慕容琛这一个月在京畿营也折腾的够呛,回了府上才终于睡了一个安稳觉,秦般毓也难得的没有早起处理家事,而是一直陪着他。
二人起床的时候已经日上三竿,慕容琛也没打算出去,二人随便挽了头发,就穿着寝衣在房里用膳。用到一半,外面就说苏侯来了。趁着二人急吼吼的换衣服时,苏侯已经走进来了。
他进来就看见二人脸上的窘色,仔细一想也知道发生了什么,有些不好意思道,“今日是我失礼了,但是城里发生一件大事,我实在忍不住想要告诉你们。”
“有什么事你先说着,我们两个进隔断里去整理一下。”慕容琛说着拉了秦般毓进了隔断,让今枝和谢娘赶紧为他们两个收拾一下。
“昨天晚上守城的士卒在巡夜的时候发现了两个鬼鬼祟祟的人,就给带回了京兆府交由京兆尹审问。结果京兆尹一吓唬,那俩人就说了实话,说是从城外乱葬岗盗了一处坟墓回来,还偷了几个小首饰。
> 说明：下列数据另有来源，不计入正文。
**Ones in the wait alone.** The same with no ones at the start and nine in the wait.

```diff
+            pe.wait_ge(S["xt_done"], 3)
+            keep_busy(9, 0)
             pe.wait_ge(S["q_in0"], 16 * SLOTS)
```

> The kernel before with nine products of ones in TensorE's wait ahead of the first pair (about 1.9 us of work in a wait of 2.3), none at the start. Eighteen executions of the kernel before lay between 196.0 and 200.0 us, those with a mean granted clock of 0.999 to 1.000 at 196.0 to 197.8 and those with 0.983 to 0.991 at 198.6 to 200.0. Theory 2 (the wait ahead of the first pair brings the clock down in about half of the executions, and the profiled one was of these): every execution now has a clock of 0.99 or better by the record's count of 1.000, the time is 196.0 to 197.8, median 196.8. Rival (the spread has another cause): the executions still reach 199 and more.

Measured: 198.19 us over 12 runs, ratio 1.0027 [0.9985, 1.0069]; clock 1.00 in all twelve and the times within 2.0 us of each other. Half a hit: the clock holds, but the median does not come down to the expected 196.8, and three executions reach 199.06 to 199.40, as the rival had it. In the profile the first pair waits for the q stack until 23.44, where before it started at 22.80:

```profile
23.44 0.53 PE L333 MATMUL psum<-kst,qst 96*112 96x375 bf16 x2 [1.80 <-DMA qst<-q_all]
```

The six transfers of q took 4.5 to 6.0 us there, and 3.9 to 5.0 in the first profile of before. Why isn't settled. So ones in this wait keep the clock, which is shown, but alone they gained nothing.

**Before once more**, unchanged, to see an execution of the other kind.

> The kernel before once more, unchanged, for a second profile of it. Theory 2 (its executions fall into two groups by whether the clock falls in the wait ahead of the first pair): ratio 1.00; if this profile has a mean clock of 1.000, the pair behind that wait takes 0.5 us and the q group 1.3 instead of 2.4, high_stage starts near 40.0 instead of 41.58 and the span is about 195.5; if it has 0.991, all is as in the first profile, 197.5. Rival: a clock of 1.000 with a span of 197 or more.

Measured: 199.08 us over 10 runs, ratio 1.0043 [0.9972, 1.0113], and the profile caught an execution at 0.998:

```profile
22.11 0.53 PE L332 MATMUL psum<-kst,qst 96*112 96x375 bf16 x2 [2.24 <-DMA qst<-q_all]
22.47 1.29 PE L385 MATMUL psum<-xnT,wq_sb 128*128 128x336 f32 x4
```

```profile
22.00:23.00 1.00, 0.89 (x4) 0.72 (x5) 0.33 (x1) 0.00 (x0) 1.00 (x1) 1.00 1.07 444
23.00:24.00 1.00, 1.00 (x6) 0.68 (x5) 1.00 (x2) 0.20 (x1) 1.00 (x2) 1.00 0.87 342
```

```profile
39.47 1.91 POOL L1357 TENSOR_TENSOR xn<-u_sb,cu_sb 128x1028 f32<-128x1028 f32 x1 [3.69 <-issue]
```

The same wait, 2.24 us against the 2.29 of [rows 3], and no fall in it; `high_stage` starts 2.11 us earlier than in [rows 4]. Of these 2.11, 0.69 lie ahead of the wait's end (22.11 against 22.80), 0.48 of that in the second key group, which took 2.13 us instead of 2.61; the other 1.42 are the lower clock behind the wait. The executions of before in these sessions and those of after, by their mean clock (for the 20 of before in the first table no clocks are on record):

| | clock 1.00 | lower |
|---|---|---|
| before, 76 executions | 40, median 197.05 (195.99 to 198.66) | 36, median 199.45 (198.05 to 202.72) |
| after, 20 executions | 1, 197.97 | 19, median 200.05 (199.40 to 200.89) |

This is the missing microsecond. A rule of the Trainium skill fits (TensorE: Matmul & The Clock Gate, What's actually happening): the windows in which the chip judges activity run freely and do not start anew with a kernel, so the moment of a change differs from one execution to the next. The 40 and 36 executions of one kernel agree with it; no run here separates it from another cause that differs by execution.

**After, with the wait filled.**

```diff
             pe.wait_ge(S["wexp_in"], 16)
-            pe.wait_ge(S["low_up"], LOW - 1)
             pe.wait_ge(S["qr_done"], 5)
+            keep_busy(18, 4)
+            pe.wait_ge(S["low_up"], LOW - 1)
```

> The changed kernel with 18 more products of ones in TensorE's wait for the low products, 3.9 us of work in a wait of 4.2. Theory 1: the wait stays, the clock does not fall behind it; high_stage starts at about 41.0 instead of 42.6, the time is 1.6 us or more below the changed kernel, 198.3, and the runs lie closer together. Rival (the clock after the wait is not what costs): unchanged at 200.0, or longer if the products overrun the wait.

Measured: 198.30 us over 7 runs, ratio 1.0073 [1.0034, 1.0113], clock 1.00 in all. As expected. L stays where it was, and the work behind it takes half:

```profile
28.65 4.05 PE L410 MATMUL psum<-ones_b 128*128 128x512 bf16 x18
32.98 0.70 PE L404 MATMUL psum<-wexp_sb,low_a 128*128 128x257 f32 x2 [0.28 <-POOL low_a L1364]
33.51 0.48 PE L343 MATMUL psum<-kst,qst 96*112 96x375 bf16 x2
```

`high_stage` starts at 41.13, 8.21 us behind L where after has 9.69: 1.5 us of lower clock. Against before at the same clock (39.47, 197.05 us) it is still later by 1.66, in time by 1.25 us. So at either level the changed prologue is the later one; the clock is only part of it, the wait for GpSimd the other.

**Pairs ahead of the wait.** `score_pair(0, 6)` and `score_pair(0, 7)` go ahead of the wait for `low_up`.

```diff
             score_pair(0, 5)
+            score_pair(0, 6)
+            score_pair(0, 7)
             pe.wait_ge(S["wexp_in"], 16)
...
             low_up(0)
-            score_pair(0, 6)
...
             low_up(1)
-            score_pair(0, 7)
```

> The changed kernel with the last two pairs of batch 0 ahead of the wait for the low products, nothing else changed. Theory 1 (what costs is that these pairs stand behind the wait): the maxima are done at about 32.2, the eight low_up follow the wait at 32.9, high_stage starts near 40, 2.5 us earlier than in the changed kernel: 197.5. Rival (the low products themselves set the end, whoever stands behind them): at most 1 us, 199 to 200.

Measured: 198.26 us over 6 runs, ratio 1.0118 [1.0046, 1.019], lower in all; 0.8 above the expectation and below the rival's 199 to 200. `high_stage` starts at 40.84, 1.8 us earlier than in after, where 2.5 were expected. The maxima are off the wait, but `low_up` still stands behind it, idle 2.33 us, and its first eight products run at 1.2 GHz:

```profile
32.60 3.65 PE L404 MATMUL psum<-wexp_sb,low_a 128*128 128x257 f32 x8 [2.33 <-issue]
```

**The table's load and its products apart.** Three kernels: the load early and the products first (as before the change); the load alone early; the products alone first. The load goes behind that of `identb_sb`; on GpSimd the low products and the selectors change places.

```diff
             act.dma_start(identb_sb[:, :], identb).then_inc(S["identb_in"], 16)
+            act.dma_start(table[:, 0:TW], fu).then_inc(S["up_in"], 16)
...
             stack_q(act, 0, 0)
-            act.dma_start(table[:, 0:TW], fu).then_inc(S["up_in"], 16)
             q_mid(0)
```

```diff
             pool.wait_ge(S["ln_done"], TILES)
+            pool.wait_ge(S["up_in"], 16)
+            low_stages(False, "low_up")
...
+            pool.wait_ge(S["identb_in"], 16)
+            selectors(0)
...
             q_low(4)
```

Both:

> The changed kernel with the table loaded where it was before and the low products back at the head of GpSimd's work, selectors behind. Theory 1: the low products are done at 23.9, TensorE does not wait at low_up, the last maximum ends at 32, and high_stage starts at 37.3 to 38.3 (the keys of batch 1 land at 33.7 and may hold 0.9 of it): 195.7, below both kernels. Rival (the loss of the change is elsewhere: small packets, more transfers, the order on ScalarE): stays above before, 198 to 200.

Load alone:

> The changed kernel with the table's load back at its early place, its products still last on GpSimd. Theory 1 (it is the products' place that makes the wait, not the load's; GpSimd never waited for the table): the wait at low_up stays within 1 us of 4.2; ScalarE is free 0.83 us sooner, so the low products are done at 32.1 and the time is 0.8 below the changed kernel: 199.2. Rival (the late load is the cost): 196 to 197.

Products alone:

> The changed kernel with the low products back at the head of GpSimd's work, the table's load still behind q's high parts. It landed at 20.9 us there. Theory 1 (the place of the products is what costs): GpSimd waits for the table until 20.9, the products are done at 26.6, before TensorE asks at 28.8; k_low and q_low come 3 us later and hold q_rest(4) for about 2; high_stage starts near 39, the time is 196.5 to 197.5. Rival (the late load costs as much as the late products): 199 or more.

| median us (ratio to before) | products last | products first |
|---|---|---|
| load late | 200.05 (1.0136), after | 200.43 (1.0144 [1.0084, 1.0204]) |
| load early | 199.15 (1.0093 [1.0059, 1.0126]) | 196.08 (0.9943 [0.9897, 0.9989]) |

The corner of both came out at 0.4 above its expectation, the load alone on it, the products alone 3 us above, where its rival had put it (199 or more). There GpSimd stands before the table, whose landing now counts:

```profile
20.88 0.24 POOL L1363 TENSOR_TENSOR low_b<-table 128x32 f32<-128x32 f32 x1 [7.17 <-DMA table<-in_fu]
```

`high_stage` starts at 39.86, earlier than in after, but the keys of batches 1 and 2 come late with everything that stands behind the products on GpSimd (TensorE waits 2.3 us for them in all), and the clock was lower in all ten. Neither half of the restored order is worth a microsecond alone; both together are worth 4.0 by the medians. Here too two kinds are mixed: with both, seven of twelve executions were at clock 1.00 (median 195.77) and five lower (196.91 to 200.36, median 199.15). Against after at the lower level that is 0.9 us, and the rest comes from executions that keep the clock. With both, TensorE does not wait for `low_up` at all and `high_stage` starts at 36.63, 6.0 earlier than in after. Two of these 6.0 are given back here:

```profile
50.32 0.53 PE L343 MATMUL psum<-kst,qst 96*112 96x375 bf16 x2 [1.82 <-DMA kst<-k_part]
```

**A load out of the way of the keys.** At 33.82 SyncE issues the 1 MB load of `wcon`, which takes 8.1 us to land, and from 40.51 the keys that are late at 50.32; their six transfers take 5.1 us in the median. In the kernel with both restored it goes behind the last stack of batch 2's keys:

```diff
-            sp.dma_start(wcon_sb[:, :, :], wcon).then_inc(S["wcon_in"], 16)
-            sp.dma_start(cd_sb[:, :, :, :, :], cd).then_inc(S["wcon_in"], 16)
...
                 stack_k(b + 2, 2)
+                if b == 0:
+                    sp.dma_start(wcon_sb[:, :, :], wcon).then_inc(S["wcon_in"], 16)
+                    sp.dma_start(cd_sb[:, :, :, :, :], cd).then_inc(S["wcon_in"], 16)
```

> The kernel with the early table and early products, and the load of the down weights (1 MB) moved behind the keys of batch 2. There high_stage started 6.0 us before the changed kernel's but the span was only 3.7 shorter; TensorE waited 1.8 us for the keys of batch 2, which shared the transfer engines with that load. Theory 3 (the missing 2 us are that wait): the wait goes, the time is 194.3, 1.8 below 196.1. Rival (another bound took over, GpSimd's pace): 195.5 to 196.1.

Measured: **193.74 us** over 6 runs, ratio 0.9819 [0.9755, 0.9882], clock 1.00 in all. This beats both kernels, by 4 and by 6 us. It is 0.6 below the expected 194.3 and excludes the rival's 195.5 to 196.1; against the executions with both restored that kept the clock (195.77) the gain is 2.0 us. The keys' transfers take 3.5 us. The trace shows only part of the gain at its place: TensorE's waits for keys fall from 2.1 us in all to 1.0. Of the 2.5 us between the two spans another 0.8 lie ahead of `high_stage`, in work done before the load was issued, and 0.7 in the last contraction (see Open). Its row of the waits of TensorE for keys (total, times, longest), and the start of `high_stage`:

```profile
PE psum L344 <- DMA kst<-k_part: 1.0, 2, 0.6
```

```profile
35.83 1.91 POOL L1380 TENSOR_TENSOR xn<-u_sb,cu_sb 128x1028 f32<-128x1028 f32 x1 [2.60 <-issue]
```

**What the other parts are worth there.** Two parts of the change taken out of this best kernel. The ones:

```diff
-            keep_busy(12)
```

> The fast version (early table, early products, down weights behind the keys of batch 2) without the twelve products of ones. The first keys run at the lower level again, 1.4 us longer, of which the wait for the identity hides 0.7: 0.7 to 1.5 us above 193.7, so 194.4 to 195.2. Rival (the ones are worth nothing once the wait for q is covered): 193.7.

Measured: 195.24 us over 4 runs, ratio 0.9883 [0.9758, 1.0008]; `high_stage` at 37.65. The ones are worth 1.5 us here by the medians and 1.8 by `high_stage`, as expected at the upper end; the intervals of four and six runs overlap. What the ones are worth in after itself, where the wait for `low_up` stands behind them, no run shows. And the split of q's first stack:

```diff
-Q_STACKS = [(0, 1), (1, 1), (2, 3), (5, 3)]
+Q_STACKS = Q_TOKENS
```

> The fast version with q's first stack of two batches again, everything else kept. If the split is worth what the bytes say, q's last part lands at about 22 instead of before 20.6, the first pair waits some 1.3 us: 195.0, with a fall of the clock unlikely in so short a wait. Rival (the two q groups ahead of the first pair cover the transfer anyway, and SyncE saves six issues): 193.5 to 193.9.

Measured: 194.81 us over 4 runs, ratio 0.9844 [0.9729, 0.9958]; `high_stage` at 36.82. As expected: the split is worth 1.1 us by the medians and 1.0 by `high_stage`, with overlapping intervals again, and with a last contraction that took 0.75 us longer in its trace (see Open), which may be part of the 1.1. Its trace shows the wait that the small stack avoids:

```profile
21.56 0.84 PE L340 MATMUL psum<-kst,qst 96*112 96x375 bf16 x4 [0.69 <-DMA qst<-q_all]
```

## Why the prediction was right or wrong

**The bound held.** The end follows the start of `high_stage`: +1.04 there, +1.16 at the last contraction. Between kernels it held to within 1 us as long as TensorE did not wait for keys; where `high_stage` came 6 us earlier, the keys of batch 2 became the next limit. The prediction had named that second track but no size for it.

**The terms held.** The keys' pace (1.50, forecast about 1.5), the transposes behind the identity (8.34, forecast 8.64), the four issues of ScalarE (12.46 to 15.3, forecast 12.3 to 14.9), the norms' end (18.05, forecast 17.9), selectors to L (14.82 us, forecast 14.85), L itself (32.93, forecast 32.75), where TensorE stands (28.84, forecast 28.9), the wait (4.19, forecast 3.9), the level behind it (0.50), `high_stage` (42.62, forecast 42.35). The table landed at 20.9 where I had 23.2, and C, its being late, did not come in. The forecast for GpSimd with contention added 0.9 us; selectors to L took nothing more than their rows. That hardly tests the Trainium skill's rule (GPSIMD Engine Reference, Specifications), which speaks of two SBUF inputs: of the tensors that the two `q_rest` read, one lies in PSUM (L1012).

京兆尹觉得十分奇怪,就带着人马去了那两个人说的坟地,一查看不要紧,你猜那坟墓里埋着谁?”
“我上哪儿知道去,你快说!”
“根据衣服上的图案来说,是卫王府的姬妾!现在京兆尹已经上卫王府去查人了!”
“真的?”慕容琛蹭的就从里间跑了出来,“卫王府的姬妾怎么会被埋到乱葬岗去?这里面可有大文章了。再说了,乱葬岗里一般埋得都是孤苦无依之人,那两个盗墓的怎么会跑到哪儿去。”
苏侯脸上的笑容愈发玩味,“听说就是意外看见有几个人偷偷摸摸的去哪儿安葬一个人,看样子埋下去的那个人还算富贵,就动了心,正好赶上这两日输了赌账,就鼓起勇气去盗墓了。谁知道被巡夜的人抓了个正着。好好地亲王姬妾怎么样也不可能被埋到那种地方去,这里面的事情恐怕不小。我现在来告诉你,就是怕你措手不及,平白无故让卫王跑了。”
“卫王和你又有什么仇怨?你这么落井下石?”慕容琛玩笑道。
苏侯好看的笑容收了起来,换上戏谑的表情叹了口气道,“这不是被某个人给拉上了,让我帮着打理店铺,还给我那么高的分成,我不帮人家做点事能成嘛。打量你的想法我猜不出来呢?”
慕容琛眼神一凛,刚要开口说话就被苏侯给挡了回去,“不必害怕,我自小跟着父亲在达官贵人间混着,我看人想来比旁人准一些,我看出来的事情别人未必知道,所以你不必担心。更何况你看得起我,我也自然不会辜负你这番信任的。”
慕容琛拍了拍苏侯的肩膀,感慨道,“我何德何能让这么多人帮着我。”
“因为太子太顺太高傲,跟着他我们永远只是臣子和仆人,而跟着你我们却能做朋友。”苏侯脸上戏谑已经变成了严肃,“不过咱们也别在这儿多愁善感了。咱们合该想想,这次如果京兆尹真的找出那具尸骨的主人,咱们该怎么样让卫王倒霉些。”
“阿琛,你现在换上衣服去一趟太子府,想来太子也已经知道这个消息,不管你用什么理由,一定要让太子静下心,千万不要贸然向陛下汇报此事!”秦般毓在隔断内说道,“不管那个尸体到底是卫王府的谁,太子着急就会让人觉得这件事和太子有千丝万缕的关系,千万不能跟太子扯上关系!就算这具尸体是那个宋氏,也让太子不要为宋氏争辩,最好是为卫王说上两句话才是。”
慕容琛刚轻松下来的脸色又严肃了起来,“我明白了,我现在就去太子府。对了,如果真的是宋氏,宋家人肯定不会善罢甘休。”
“这些都是太子要做的事情了。总之太子不能太为自己的外家说话,否则定然会遭到陛下的忌惮,你就这么跟太子说,太子自然之道怎么做!”
慕容琛顾不上其他,拉着苏侯就往外走,他不便说自己和京兆尹关系好,只好借着苏侯的嘴巴了。等到他们二人急匆匆的就走了,而秦般毓收拾了一番之后才出来。
“莘娆也忒乖了些,一点都不像她姐姐一样爱哭闹。”秦般毓去了偏房看了一眼新生的女儿,虽然莘娆现在眉眼未开,但是已能看出和慕容琛的相似之处。
今枝跟在她身后道,“娘子说的没错,咱们大娘在的时候这府里整天都是哭声,这二娘却是不声不响的。”